**RECORDS TO PROCESS:**
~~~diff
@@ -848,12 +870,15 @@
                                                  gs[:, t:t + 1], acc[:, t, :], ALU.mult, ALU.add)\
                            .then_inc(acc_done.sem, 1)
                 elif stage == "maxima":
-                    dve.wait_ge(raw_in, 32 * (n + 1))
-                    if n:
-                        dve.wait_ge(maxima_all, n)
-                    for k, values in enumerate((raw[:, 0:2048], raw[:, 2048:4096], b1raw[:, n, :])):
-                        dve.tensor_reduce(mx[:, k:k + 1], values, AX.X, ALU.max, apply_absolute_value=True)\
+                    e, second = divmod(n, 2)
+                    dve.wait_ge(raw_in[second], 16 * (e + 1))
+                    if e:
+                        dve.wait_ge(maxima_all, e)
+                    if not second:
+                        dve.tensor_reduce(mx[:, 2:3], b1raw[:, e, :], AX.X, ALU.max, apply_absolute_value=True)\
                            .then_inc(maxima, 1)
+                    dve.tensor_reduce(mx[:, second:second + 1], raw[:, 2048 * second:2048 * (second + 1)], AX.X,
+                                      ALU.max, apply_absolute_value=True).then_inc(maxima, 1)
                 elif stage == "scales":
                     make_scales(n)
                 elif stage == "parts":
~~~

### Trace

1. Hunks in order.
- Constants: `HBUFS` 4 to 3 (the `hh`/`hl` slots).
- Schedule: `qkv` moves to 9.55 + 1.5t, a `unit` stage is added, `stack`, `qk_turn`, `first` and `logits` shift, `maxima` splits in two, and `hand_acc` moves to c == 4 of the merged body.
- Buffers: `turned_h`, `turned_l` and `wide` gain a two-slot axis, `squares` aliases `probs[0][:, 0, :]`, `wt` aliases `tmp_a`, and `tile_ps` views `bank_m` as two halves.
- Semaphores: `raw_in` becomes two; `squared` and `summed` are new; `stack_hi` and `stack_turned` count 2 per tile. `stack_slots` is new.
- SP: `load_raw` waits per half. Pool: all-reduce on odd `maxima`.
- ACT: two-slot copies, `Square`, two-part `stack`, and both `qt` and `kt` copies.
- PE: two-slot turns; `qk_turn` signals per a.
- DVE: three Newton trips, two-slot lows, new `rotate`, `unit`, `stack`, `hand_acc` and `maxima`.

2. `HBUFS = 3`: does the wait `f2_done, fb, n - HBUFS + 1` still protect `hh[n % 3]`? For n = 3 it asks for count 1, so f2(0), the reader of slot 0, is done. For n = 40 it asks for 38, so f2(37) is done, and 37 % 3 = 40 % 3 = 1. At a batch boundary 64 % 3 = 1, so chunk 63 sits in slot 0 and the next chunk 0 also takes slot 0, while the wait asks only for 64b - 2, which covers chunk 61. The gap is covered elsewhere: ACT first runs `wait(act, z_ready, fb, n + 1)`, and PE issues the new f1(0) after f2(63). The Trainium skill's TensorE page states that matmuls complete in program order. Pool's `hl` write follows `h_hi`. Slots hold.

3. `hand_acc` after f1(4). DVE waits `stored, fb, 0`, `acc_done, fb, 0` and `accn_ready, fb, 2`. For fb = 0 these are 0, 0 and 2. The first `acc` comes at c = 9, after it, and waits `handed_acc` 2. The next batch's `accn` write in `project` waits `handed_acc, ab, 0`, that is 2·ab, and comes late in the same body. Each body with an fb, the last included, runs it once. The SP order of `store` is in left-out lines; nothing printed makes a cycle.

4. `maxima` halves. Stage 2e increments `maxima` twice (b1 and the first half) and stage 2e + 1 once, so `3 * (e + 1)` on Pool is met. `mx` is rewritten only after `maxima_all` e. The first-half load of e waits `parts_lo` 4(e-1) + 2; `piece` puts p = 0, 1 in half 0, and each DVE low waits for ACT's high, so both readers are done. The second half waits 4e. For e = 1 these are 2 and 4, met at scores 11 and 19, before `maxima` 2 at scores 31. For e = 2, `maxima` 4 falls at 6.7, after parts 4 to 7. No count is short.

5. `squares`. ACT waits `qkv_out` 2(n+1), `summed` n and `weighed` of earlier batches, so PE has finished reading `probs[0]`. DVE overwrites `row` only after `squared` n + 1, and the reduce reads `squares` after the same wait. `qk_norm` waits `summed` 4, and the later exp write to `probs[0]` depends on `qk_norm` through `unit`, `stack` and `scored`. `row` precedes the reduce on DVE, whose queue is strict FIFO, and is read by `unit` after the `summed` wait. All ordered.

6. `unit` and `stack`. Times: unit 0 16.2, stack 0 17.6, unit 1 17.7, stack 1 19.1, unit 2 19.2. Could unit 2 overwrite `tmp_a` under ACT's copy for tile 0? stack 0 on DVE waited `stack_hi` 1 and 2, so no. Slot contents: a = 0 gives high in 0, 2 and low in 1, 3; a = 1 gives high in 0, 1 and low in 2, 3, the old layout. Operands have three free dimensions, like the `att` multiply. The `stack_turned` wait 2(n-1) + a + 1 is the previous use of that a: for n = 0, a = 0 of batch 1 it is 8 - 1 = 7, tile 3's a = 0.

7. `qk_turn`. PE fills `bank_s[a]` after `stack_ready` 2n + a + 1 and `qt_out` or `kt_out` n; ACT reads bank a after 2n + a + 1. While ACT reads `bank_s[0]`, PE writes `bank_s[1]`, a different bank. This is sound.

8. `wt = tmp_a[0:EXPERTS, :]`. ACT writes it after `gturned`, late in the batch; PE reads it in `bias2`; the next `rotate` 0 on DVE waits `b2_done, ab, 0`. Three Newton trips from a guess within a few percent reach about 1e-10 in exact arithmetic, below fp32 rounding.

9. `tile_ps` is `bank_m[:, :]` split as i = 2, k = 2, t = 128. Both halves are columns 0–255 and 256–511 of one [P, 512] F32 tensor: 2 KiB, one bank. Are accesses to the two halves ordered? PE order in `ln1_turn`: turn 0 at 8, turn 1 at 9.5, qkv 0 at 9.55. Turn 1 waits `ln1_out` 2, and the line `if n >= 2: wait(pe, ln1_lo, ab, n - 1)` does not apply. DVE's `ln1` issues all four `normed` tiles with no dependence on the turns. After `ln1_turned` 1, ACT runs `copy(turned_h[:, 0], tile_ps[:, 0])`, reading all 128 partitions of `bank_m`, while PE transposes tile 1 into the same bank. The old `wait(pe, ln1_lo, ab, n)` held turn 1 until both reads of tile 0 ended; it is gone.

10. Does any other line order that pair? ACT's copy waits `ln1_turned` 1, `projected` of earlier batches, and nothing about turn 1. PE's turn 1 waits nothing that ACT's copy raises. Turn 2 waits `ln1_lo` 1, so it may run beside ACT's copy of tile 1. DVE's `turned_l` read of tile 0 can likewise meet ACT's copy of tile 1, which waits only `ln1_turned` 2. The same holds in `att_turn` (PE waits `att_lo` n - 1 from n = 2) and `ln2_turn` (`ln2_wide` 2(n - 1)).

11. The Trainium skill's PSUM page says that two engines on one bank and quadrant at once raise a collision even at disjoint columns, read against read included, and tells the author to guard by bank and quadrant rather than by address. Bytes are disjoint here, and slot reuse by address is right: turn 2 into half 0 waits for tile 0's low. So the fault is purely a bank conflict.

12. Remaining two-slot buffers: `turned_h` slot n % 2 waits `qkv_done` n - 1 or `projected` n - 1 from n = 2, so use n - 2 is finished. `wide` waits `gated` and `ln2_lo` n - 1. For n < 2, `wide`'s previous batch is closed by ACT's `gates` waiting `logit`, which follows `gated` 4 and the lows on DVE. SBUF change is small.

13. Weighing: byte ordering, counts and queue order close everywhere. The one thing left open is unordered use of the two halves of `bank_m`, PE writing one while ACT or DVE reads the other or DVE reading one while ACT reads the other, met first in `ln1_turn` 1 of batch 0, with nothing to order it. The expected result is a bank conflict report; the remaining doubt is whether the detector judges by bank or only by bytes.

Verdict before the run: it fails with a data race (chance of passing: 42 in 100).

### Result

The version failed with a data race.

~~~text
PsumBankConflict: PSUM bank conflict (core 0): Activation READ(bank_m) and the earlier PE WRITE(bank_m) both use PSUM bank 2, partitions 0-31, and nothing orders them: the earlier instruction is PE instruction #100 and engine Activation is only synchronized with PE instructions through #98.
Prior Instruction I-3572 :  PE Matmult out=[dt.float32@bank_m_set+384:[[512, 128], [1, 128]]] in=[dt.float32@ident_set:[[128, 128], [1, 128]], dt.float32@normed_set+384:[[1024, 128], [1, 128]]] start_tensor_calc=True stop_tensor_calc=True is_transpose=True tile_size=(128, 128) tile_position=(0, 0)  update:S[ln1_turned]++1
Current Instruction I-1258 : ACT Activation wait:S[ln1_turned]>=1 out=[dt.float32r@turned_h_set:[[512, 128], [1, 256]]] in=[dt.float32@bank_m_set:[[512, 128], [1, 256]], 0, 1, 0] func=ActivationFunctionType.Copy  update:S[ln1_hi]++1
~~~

**THE TASK:**
Return, line for line and unchanged, the data from its first line through the line containing "- PE: two-slot".

**SOLVED EXERCISE:**
~~~diff
@@ -848,12 +870,15 @@
                                                  gs[:, t:t + 1], acc[:, t, :], ALU.mult, ALU.add)\
                            .then_inc(acc_done.sem, 1)
                 elif stage == "maxima":
-                    dve.wait_ge(raw_in, 32 * (n + 1))
-                    if n:
-                        dve.wait_ge(maxima_all, n)
-                    for k, values in enumerate((raw[:, 0:2048], raw[:, 2048:4096], b1raw[:, n, :])):
-                        dve.tensor_reduce(mx[:, k:k + 1], values, AX.X, ALU.max, apply_absolute_value=True)\
+                    e, second = divmod(n, 2)
+                    dve.wait_ge(raw_in[second], 16 * (e + 1))
+                    if e:
+                        dve.wait_ge(maxima_all, e)
+                    if not second:
+                        dve.tensor_reduce(mx[:, 2:3], b1raw[:, e, :], AX.X, ALU.max, apply_absolute_value=True)\
                            .then_inc(maxima, 1)
+                    dve.tensor_reduce(mx[:, second:second + 1], raw[:, 2048 * second:2048 * (second + 1)], AX.X,
+                                      ALU.max, apply_absolute_value=True).then_inc(maxima, 1)
                 elif stage == "scales":
                     make_scales(n)
                 elif stage == "parts":
~~~

### Trace

1. Hunks in order.
- Constants: `HBUFS` 4 to 3 (the `hh`/`hl` slots).
- Schedule: `qkv` moves to 9.55 + 1.5t, a `unit` stage is added, `stack`, `qk_turn`, `first` and `logits` shift, `maxima` splits in two, and `hand_acc` moves to c == 4 of the merged body.
- Buffers: `turned_h`, `turned_l` and `wide` gain a two-slot axis, `squares` aliases `probs[0][:, 0, :]`, `wt` aliases `tmp_a`, and `tile_ps` views `bank_m` as two halves.
- Semaphores: `raw_in` becomes two; `squared` and `summed` are new; `stack_hi` and `stack_turned` count 2 per tile. `stack_slots` is new.
- SP: `load_raw` waits per half. Pool: all-reduce on odd `maxima`.
- ACT: two-slot copies, `Square`, two-part `stack`, and both `qt` and `kt` copies.
- PE: two-slot turns; `qk_turn` signals per a.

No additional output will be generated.